* Dollar index up for sixth straight session
* Sterling briefly falls after BoE cuts growth forecast (Updates rates, comments to U.S. market open; changes dateline, previous LONDON)
NEW YORK, Feb 7 (Reuters) – The U.S. dollar edged higher against the euro on Thursday after the European Commission slashed its economic growth forecasts for the euro zone due to the expected impact of trade tensions and other challenges for the bloc’s largest countries.
In a quarterly economic forecast, the EU executive revised down its estimates for inflation in the 19-country currency bloc next year and also cut euro zone growth estimates for this year and next.
The euro was 0.08 percent lower against the greenback, on pace for its fourth session of losses.
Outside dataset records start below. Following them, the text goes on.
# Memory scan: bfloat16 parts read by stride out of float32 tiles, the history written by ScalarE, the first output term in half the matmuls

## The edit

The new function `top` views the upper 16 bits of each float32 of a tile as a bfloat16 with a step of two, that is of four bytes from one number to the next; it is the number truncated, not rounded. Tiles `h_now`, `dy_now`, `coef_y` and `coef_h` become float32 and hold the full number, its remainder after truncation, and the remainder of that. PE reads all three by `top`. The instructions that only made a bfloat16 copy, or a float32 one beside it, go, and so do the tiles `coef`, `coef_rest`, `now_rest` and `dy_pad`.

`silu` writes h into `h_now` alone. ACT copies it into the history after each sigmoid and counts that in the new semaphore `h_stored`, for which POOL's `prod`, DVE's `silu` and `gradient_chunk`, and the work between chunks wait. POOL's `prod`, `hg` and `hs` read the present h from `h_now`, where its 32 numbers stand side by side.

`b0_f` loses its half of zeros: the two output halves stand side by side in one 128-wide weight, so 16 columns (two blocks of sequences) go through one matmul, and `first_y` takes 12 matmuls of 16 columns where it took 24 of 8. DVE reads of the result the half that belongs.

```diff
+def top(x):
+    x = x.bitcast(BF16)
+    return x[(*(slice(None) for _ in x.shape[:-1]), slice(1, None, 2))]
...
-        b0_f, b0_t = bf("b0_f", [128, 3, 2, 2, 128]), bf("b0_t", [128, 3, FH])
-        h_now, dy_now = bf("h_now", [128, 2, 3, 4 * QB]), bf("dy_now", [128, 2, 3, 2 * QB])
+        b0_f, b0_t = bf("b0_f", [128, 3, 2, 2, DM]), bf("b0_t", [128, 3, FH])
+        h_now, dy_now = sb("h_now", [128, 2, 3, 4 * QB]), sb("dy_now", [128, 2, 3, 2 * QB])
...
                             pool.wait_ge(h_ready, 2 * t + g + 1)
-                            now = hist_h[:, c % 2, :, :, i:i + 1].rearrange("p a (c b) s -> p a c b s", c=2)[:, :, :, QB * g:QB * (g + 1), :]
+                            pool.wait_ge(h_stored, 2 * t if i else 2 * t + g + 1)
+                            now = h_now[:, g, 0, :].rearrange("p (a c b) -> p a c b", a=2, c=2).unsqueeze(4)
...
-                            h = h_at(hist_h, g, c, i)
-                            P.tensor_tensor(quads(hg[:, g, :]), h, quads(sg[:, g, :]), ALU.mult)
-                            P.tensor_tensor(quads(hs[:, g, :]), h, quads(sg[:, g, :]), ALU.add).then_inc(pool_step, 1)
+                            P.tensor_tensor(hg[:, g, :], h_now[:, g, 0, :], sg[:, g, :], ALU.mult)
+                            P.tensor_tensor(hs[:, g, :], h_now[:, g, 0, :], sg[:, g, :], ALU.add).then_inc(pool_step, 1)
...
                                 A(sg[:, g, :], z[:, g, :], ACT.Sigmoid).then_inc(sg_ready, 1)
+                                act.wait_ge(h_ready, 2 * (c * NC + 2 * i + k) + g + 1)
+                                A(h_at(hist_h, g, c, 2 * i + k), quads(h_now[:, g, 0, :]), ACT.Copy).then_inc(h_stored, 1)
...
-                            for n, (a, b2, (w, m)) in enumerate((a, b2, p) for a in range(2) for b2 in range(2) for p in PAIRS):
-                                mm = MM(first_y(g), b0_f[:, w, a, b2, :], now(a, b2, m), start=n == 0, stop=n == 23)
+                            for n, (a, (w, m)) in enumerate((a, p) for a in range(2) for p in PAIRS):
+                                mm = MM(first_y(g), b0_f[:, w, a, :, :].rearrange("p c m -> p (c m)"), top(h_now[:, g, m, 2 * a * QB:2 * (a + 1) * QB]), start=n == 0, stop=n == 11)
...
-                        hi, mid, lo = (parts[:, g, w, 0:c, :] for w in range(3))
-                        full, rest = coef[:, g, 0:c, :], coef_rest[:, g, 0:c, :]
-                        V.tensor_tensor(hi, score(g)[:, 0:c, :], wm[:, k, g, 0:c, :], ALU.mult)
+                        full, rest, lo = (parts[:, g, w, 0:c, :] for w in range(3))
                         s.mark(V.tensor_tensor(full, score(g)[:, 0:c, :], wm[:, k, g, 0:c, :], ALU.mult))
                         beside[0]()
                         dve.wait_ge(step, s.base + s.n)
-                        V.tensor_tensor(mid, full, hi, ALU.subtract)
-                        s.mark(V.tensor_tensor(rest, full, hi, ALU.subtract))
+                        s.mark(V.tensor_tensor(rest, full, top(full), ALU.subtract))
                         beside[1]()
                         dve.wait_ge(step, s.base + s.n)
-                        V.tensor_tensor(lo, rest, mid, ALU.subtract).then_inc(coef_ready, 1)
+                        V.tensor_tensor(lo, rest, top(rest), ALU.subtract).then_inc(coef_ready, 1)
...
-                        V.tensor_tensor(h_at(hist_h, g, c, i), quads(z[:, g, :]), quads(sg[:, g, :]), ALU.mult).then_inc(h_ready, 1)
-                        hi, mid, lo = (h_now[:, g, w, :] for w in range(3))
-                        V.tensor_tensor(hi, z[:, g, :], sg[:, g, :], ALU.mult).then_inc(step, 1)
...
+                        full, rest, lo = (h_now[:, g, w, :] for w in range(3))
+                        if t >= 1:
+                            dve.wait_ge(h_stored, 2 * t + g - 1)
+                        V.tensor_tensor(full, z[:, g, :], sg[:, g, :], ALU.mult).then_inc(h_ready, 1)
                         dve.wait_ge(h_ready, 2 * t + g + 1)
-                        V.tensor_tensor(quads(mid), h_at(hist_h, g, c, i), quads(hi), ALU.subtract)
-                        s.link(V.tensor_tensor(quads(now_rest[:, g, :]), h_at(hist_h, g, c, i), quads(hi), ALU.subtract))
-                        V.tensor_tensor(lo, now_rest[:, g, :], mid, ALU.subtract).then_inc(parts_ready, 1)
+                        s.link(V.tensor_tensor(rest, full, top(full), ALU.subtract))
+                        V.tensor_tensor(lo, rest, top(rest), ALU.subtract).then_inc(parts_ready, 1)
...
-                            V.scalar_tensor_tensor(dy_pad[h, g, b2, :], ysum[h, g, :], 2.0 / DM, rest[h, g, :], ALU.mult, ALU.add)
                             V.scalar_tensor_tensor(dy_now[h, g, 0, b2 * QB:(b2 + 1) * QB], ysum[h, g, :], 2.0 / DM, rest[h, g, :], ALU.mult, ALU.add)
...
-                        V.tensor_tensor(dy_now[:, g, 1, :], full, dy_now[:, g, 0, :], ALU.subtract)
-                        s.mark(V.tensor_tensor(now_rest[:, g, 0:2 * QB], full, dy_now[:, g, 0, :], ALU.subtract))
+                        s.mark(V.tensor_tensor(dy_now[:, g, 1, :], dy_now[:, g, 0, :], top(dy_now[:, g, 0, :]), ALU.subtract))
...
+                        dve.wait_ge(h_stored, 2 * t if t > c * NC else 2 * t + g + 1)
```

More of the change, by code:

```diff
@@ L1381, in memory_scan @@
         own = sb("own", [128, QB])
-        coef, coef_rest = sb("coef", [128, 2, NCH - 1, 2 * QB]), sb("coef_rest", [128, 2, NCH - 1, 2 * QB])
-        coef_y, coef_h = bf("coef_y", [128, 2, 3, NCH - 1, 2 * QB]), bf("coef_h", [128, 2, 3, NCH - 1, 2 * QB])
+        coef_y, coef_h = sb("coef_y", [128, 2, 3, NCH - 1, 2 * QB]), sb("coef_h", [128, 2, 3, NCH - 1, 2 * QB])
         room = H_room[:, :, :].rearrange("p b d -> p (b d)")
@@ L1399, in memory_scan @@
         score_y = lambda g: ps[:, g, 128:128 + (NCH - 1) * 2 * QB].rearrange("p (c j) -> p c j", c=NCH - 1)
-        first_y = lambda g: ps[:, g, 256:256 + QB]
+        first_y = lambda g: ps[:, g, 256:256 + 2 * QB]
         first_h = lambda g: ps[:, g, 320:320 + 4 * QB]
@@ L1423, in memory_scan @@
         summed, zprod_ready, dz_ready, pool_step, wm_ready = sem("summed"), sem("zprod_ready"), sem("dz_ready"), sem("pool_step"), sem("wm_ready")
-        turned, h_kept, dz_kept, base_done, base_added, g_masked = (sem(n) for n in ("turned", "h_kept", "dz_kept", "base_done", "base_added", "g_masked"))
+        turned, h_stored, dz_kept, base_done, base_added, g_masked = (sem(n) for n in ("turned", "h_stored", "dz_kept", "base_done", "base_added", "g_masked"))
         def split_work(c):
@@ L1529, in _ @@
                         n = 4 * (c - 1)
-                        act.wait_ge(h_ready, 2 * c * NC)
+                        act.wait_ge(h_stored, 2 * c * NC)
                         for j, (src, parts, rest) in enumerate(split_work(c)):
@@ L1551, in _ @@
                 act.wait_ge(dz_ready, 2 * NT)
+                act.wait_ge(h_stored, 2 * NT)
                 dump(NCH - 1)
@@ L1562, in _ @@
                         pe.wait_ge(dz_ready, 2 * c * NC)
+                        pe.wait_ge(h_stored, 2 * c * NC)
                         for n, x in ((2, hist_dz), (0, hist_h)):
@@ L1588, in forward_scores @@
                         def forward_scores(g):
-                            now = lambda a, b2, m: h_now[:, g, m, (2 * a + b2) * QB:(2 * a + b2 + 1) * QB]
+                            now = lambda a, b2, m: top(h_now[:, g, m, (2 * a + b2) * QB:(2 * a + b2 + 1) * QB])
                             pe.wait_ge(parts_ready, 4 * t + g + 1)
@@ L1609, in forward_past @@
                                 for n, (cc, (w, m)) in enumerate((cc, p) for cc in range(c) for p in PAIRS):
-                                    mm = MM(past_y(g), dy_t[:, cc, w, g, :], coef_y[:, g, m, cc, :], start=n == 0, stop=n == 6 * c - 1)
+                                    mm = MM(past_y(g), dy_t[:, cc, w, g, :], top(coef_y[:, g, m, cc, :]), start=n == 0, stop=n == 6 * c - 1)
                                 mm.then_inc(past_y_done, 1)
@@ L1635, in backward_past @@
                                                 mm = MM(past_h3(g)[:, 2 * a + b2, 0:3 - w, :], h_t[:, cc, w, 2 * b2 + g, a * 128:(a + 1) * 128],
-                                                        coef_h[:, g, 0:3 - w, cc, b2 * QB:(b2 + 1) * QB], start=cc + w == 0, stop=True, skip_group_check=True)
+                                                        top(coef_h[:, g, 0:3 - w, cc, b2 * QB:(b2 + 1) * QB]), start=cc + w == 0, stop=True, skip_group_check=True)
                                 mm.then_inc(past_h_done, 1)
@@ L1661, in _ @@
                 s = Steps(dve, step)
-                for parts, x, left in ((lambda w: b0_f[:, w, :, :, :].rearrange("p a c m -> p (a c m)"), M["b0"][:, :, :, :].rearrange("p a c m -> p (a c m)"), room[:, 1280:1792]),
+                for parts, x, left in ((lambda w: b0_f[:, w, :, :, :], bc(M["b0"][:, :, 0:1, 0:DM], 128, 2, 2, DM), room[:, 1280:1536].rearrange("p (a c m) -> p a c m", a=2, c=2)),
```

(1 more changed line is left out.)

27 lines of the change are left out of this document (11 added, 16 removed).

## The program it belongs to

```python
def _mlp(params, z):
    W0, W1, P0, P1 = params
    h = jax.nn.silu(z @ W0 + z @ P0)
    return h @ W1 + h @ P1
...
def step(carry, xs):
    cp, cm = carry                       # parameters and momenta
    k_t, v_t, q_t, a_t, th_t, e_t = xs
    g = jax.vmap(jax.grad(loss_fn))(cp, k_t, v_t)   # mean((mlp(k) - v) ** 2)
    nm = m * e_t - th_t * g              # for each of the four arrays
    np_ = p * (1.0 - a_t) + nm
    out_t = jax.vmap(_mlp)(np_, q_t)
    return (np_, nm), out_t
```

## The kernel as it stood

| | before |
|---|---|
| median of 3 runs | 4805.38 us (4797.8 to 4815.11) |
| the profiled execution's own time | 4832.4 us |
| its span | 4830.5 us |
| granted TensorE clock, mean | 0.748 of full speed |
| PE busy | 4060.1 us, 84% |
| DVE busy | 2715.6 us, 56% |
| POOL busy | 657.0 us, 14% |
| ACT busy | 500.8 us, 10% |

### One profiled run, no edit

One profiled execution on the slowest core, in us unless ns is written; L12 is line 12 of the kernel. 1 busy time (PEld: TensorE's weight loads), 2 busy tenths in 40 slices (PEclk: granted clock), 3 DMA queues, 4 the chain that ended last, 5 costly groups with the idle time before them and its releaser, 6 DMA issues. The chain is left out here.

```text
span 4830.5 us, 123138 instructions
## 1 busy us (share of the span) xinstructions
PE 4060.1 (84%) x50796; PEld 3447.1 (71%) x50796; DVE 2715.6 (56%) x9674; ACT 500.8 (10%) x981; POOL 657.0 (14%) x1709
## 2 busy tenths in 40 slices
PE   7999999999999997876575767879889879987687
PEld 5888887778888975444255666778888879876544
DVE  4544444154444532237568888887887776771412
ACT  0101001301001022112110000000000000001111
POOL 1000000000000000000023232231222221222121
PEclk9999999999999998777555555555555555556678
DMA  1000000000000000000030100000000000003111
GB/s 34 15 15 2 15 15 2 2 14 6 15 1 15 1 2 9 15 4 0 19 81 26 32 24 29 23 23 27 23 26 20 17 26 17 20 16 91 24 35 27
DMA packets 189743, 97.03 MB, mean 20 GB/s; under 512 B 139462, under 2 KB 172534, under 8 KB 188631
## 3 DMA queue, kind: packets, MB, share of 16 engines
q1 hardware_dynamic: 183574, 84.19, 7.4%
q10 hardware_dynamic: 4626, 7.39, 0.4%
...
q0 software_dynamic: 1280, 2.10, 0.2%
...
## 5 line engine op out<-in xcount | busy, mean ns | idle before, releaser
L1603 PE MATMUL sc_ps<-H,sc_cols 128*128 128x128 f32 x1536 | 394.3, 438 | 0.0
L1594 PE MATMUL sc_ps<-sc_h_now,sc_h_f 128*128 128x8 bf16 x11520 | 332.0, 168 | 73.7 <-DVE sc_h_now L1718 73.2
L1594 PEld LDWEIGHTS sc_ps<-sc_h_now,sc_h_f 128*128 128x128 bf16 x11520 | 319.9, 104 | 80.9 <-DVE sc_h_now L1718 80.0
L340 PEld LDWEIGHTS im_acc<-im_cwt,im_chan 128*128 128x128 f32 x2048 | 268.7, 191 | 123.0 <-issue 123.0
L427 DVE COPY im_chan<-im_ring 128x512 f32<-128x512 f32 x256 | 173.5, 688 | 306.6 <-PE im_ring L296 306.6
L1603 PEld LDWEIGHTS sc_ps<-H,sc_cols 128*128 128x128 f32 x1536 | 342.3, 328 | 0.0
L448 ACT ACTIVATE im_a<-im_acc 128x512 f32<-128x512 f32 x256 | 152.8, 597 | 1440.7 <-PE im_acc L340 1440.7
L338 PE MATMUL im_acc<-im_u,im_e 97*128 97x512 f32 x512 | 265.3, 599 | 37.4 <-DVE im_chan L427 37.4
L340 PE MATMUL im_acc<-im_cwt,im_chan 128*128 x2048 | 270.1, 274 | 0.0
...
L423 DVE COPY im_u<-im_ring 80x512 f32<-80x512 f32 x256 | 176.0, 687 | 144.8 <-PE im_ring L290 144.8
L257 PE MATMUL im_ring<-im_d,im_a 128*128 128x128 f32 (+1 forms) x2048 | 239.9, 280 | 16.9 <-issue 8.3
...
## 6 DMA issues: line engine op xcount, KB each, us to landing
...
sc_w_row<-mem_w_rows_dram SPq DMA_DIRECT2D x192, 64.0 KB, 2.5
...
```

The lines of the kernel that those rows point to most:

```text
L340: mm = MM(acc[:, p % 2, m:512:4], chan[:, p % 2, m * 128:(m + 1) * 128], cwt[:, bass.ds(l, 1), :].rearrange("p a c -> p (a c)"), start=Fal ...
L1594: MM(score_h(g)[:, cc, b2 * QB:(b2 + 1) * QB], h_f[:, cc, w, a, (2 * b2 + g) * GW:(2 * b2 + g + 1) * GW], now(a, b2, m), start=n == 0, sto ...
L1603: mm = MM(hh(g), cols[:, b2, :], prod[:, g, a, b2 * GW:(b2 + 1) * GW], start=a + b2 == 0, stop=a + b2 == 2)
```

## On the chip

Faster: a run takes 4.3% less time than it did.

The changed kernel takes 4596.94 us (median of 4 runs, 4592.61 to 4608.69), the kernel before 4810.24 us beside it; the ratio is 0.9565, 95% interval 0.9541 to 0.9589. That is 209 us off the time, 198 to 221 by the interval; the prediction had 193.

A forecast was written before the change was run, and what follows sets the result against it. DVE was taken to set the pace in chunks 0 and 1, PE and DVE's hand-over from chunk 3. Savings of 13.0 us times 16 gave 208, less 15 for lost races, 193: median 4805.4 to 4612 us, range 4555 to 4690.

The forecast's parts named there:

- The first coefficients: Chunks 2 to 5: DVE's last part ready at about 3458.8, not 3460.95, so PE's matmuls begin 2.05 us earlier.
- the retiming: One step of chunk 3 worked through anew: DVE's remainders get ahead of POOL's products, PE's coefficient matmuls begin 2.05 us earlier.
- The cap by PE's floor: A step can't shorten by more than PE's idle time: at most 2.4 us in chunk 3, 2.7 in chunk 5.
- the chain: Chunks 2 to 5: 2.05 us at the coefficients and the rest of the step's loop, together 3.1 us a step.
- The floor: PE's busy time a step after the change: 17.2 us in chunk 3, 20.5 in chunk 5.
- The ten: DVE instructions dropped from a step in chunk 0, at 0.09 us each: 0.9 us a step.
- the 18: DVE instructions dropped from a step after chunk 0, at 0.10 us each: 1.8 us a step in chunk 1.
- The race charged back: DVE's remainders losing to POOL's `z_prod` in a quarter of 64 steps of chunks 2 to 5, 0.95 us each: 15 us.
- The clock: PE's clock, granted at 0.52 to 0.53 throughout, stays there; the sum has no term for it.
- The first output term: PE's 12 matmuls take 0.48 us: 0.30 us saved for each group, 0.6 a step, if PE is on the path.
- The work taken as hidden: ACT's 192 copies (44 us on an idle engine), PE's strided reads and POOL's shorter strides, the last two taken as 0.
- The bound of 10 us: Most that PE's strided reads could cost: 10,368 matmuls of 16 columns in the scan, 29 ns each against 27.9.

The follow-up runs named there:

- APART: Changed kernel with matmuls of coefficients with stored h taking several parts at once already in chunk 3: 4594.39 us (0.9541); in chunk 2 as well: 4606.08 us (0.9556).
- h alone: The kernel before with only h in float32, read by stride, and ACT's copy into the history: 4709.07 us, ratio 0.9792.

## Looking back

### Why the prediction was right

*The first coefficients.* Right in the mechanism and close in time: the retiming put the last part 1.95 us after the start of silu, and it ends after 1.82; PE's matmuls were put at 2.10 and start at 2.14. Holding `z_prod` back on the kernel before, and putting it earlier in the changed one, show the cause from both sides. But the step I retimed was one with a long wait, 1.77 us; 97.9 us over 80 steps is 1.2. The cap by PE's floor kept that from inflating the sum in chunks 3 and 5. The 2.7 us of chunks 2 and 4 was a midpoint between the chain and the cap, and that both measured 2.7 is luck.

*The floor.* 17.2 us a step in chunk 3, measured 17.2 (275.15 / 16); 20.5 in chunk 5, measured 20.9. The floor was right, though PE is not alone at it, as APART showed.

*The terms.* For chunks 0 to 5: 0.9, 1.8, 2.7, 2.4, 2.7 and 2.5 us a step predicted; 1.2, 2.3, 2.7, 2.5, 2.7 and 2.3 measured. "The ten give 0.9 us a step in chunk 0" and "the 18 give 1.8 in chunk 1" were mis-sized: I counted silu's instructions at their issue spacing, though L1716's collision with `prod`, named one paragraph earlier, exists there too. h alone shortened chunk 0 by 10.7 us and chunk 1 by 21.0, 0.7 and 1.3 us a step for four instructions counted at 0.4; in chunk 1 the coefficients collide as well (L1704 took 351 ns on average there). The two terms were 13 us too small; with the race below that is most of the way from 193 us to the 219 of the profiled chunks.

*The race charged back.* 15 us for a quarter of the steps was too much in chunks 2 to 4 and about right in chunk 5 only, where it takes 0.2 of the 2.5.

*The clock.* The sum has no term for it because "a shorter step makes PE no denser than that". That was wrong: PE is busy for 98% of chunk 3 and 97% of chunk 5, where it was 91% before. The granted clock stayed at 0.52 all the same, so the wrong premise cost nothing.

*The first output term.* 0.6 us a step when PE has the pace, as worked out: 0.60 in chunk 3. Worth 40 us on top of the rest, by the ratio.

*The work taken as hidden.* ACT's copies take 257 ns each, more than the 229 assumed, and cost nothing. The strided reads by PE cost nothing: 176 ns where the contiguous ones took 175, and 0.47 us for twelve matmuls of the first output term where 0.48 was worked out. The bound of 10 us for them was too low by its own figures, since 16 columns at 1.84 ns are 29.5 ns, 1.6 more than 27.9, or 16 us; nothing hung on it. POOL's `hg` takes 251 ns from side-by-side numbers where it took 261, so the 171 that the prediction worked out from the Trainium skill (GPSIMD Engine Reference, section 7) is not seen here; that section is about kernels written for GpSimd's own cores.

It dropped earlier in the session after German industrial output unexpectedly fell in December.
Global trade tensions and growing public debt are hastening a slowdown in the largest countries of the bloc, complicating the European Central Bank’s plans for an interest rate hike this year and weakening the single currency.
“The report is just basically outlining what everybody now is very well aware of, that there is a marked slowdown,” said Alfonso Esparza, senior currency analyst at OANDA in Toronto.
“Everything is sort of compounding in this narrative that the central bank will probably not do anything for the rest of the year,” he said.
The dollar index, which tracks the greenback versus the euro, yen, British pound and three other currencies, was up 0.04 percent at 96.433, on pace for its sixth session of gains.
The dollar’s gains come despite the Federal Reserve’s dovish shift on interest rates last week.
“When analyzing a currencys exchange rate, it should be relative to a peer. So far it seems none of these peers have a competitive advantage, making the dollar the less unloved currency,” Hussein Sayed, strategist at forex broker FXTM said in a note.
The number of Americans filing applications for unemployment benefits dropped from near a 1-1/2-year high last week, pointing to sustained labor market strength that should continue to underpin the U.S. economy.
Elsewhere, the Australian dollar steadied on Thursday, a day after Australia’s central bank’s signaled a shift from its long-standing tightening bias and sent the Aussie down 1.8 percent.
Sterling briefly fell more than half a percent before recovering its losses and rising toward $1.30 in volatile trade after the Bank of England said Britain faced its weakest economic growth in a decade due to uncertainty over Brexit.
The Canadian dollar weakened to its lowest in more than one week against the greenback amid fears of a global slowdown and ahead of domestic jobs data on Friday.